(What the exercise asks) Going from the top of the data below, give again each line through the one containing "L1_cond_sw_up: float32 [256, 256]", both ends kept.

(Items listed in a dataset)
□ □ □ □ □

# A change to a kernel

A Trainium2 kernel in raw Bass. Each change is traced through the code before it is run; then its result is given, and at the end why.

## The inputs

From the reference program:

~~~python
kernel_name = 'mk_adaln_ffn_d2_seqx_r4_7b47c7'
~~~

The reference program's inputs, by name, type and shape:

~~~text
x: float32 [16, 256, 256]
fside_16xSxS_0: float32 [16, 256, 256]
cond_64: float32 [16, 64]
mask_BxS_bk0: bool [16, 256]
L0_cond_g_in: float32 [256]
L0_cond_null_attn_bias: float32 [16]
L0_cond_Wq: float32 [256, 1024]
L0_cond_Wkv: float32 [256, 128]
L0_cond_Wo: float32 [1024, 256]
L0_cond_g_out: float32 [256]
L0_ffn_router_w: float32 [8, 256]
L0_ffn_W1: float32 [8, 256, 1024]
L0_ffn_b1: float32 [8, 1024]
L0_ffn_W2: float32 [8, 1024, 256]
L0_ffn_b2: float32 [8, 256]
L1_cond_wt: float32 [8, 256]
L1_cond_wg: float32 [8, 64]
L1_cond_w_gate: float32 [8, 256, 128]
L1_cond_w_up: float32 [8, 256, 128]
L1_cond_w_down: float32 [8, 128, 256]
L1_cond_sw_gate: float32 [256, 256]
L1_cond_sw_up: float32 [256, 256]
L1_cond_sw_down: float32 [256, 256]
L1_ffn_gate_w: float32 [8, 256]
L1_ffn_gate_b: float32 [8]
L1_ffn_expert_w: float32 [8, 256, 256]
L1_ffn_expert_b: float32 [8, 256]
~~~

□ □ □ □ □

(Solution below)
# A change to a kernel

A Trainium2 kernel in raw Bass. Each change is traced through the code before it is run; then its result is given, and at the end why.

## The inputs

From the reference program:

~~~python
kernel_name = 'mk_adaln_ffn_d2_seqx_r4_7b47c7'
~~~

The reference program's inputs, by name, type and shape:

~~~text
x: float32 [16, 256, 256]
fside_16xSxS_0: float32 [16, 256, 256]
cond_64: float32 [16, 64]
mask_BxS_bk0: bool [16, 256]
L0_cond_g_in: float32 [256]
L0_cond_null_attn_bias: float32 [16]
L0_cond_Wq: float32 [256, 1024]
L0_cond_Wkv: float32 [256, 128]
L0_cond_Wo: float32 [1024, 256]
L0_cond_g_out: float32 [256]
L0_ffn_router_w: float32 [8, 256]
L0_ffn_W1: float32 [8, 256, 1024]
L0_ffn_b1: float32 [8, 1024]
L0_ffn_W2: float32 [8, 1024, 256]
L0_ffn_b2: float32 [8, 256]
L1_cond_wt: float32 [8, 256]
L1_cond_wg: float32 [8, 64]
L1_cond_w_gate: float32 [8, 256, 128]
L1_cond_w_up: float32 [8, 256, 128]
L1_cond_w_down: float32 [8, 128, 256]
L1_cond_sw_gate: float32 [256, 256]
L1_cond_sw_up: float32 [256, 256]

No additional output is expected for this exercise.